---------- Dataset records

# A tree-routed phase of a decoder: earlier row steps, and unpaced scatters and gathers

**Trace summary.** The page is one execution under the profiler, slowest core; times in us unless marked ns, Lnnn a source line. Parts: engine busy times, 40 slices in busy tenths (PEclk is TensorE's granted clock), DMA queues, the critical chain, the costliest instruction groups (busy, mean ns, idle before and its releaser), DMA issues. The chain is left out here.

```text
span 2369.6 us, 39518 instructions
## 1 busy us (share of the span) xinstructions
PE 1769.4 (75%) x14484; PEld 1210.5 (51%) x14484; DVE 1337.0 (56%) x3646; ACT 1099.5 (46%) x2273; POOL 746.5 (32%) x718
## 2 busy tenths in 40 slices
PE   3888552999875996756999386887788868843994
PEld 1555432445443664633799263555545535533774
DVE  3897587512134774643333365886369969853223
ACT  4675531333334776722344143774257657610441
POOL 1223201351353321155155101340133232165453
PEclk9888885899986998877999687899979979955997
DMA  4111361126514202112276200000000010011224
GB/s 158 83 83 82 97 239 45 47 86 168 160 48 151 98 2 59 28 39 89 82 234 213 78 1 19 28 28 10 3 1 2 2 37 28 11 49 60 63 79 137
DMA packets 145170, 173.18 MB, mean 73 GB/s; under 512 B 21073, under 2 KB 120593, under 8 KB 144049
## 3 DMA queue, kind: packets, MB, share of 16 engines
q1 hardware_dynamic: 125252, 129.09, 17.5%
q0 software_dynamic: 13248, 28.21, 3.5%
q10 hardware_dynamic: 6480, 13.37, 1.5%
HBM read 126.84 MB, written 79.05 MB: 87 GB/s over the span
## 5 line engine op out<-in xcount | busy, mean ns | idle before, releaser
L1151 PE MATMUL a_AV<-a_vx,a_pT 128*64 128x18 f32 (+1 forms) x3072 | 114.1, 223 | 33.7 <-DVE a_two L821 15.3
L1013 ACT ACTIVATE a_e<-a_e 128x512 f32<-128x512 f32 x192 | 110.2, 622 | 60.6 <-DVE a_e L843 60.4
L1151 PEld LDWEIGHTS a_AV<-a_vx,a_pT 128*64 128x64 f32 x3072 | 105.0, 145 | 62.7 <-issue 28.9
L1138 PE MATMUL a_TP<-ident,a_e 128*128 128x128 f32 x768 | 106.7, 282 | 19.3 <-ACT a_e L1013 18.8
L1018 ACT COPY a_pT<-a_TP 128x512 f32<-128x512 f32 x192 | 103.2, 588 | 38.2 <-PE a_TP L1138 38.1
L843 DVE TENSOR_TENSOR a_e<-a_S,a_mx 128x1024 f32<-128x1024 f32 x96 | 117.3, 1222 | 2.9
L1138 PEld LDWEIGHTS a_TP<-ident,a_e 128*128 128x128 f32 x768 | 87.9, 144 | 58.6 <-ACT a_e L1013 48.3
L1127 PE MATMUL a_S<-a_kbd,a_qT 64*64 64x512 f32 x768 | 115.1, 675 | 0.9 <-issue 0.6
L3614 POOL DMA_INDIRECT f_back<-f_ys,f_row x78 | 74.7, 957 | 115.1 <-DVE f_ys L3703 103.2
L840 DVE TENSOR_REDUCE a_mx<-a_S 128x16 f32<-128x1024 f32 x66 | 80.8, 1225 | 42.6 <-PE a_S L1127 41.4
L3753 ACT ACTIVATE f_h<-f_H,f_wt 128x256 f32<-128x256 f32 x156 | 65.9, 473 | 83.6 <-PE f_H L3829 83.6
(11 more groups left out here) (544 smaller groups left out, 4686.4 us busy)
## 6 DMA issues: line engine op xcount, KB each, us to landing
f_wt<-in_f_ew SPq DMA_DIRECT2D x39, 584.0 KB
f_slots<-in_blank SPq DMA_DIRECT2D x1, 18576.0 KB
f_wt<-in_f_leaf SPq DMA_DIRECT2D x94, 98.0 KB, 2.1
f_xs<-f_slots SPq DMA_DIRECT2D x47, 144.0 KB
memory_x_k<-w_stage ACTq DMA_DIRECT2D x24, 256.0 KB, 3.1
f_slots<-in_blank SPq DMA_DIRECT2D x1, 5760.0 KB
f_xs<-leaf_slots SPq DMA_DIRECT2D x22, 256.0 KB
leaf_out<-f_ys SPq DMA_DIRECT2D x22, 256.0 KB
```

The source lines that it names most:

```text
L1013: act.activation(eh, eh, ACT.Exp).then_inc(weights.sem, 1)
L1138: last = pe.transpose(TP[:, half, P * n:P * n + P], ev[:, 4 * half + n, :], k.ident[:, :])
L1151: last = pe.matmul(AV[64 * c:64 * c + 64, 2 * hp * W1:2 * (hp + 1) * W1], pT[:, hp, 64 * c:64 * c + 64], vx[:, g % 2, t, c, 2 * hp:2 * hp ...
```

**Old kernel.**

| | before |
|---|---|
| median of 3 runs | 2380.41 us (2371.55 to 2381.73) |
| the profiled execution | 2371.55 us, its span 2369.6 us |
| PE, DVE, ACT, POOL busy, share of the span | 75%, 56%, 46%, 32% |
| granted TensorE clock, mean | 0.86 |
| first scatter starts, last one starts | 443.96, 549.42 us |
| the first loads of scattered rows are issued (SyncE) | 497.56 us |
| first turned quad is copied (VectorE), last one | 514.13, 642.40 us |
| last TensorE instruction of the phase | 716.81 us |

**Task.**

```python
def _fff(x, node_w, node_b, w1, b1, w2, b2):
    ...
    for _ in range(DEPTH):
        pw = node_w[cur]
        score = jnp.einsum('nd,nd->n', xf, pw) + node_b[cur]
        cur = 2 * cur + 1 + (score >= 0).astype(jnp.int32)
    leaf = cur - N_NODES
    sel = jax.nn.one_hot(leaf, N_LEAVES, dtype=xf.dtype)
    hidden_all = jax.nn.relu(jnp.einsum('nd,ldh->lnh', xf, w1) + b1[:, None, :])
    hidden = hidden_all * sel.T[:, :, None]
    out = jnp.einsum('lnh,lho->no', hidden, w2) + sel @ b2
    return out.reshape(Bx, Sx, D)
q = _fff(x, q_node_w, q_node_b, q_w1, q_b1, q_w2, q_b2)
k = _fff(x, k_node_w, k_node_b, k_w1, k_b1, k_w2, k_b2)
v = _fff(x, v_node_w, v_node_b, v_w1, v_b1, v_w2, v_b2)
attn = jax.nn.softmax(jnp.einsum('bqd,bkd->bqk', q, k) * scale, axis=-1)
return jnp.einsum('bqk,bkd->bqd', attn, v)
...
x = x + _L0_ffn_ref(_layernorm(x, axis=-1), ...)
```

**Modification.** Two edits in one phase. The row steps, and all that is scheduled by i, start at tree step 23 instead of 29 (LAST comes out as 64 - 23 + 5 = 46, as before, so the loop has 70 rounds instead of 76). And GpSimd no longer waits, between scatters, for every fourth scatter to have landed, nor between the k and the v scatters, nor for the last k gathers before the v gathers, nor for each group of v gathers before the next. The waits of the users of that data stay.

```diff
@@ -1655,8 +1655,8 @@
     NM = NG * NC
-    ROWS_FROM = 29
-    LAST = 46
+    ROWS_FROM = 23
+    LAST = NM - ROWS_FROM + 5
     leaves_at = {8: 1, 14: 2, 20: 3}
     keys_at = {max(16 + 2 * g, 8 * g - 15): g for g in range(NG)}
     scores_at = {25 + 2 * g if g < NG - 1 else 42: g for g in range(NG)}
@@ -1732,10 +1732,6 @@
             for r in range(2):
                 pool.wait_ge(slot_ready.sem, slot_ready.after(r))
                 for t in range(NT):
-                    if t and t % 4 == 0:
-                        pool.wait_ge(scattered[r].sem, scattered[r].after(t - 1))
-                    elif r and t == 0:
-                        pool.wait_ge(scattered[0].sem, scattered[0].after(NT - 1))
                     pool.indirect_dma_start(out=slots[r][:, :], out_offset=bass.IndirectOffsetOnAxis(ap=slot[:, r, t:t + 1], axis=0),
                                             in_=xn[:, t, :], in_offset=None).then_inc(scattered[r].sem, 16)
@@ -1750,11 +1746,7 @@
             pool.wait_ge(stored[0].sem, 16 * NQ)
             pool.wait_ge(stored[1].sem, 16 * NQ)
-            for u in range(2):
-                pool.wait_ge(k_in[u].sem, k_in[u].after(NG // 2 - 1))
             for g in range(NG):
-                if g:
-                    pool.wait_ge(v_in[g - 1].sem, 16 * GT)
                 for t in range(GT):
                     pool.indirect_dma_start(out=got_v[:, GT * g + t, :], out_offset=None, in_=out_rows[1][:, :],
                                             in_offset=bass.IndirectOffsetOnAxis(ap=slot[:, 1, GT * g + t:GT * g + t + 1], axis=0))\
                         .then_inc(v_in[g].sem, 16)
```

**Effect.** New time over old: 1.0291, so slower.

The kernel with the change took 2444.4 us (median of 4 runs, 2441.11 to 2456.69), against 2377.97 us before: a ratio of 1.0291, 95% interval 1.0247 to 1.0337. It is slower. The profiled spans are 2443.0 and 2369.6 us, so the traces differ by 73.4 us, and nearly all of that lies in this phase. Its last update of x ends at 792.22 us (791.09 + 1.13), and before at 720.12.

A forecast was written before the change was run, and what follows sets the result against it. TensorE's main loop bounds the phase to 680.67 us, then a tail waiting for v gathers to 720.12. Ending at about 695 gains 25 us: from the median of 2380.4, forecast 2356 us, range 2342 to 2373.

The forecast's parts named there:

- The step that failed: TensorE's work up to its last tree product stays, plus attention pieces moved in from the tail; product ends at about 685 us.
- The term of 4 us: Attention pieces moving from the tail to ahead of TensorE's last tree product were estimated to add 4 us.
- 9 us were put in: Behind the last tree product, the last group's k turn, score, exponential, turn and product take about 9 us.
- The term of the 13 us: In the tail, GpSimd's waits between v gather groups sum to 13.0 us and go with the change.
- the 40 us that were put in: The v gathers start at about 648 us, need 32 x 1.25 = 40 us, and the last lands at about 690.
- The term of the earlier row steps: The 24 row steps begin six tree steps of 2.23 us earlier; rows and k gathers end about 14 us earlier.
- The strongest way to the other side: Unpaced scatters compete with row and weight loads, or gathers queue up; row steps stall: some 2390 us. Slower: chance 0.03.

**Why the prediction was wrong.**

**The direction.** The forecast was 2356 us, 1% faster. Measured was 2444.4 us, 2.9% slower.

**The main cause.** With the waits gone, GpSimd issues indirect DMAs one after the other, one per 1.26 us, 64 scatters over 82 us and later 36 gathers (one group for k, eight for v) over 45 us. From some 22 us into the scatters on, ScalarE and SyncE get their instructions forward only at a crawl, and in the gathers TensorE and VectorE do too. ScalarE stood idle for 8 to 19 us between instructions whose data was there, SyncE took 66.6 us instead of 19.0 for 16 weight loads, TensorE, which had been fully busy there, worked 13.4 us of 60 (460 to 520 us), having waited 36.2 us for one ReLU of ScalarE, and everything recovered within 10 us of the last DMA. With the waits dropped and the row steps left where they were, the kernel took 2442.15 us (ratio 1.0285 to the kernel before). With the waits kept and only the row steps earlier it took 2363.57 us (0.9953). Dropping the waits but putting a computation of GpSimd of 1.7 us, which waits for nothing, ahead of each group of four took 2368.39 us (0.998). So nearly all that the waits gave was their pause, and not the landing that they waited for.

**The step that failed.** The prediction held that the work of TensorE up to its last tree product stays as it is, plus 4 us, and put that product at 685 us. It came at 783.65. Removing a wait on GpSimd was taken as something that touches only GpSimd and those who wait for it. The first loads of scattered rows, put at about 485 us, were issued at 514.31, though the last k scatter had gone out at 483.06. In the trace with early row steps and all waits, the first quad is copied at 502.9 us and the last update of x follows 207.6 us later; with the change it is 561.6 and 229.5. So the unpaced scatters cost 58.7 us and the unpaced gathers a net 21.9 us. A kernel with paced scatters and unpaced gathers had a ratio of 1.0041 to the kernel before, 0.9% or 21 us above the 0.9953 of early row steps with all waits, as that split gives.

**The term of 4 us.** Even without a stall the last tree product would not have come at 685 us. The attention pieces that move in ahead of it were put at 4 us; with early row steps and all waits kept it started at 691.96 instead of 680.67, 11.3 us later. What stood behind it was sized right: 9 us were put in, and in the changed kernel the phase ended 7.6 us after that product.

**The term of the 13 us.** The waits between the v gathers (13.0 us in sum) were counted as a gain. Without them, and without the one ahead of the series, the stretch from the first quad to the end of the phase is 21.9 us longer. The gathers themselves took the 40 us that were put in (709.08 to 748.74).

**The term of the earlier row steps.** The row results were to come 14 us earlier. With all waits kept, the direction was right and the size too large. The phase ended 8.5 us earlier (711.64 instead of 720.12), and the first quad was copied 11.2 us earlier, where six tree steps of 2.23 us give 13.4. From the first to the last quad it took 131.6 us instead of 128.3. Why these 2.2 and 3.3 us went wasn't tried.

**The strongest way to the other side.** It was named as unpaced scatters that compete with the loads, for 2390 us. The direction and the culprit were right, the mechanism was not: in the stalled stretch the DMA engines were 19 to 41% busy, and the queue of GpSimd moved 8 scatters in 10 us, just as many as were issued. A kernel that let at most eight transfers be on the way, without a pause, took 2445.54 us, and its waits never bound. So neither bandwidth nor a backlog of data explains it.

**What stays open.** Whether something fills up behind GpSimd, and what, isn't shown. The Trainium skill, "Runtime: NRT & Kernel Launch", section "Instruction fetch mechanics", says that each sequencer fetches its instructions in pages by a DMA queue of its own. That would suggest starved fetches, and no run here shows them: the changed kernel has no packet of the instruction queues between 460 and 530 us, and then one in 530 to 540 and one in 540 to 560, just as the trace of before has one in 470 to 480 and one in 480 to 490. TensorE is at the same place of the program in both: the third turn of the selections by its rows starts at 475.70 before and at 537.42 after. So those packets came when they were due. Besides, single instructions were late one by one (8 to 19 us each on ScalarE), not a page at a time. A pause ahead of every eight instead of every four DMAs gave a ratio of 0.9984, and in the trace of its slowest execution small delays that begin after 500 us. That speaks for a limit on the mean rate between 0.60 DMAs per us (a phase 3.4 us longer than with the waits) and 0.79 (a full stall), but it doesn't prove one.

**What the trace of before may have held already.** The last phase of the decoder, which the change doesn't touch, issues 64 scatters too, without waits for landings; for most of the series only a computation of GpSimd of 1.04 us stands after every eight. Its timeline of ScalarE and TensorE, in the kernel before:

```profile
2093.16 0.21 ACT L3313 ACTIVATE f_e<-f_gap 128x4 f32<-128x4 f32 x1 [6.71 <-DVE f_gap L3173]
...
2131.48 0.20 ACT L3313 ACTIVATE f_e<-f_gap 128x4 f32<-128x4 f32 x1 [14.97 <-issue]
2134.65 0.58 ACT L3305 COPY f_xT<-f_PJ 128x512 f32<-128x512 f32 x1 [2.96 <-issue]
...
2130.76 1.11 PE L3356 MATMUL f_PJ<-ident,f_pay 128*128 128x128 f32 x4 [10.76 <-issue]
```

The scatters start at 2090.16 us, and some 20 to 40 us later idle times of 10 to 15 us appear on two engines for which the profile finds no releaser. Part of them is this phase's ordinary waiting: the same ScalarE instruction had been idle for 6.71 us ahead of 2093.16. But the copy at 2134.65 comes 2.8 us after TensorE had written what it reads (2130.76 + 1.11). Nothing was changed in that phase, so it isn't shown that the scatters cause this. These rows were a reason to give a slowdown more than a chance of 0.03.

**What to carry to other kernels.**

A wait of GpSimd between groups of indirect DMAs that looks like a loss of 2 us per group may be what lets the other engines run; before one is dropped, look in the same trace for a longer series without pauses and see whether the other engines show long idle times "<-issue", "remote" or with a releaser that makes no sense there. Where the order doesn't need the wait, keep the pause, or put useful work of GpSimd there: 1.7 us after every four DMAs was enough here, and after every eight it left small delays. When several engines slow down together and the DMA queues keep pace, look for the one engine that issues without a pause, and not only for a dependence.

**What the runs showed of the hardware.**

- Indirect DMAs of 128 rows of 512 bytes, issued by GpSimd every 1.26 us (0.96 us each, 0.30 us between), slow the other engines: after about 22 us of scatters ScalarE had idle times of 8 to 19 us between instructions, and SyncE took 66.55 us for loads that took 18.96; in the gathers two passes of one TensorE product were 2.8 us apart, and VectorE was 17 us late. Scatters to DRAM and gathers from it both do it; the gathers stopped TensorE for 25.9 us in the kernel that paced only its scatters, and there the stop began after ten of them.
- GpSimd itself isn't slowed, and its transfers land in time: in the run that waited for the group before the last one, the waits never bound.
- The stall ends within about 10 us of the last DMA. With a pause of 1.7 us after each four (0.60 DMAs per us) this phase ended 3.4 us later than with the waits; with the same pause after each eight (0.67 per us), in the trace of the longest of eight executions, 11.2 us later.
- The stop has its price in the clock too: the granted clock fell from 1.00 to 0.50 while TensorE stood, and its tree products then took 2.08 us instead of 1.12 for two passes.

--------------------

*Task prompt:* In the records, locate each line holding the string "computation" and copy it.

*Task answer:*
**The main cause.** With the waits gone, GpSimd issues indirect DMAs one after the other, one per 1.26 us, 64 scatters over 82 us and later 36 gathers (one group for k, eight for v) over 45 us. From some 22 us into the scatters on, ScalarE and SyncE get their instructions forward only at a crawl, and in the gathers TensorE and VectorE do too. ScalarE stood idle for 8 to 19 us between instructions whose data was there, SyncE took 66.6 us instead of 19.0 for 16 weight loads, TensorE, which had been fully busy there, worked 13.4 us of 60 (460 to 520 us), having waited 36.2 us for one ReLU of ScalarE, and everything recovered within 10 us of the last DMA. With the waits dropped and the row steps left where they were, the kernel took 2442.15 us (ratio 1.0285 to the kernel before). With the waits kept and only the row steps earlier it took 2363.57 us (0.9953). Dropping the waits but putting a computation of GpSimd of 1.7 us, which waits for nothing, ahead of each group of four took 2368.39 us (0.998). So nearly all that the waits gave was their pause, and not the landing that they waited for.
**What the trace of before may have held already.** The last phase of the decoder, which the change doesn't touch, issues 64 scatters too, without waits for landings; for most of the series only a computation of GpSimd of 1.04 us stands after every eight. Its timeline of ScalarE and TensorE, in the kernel before:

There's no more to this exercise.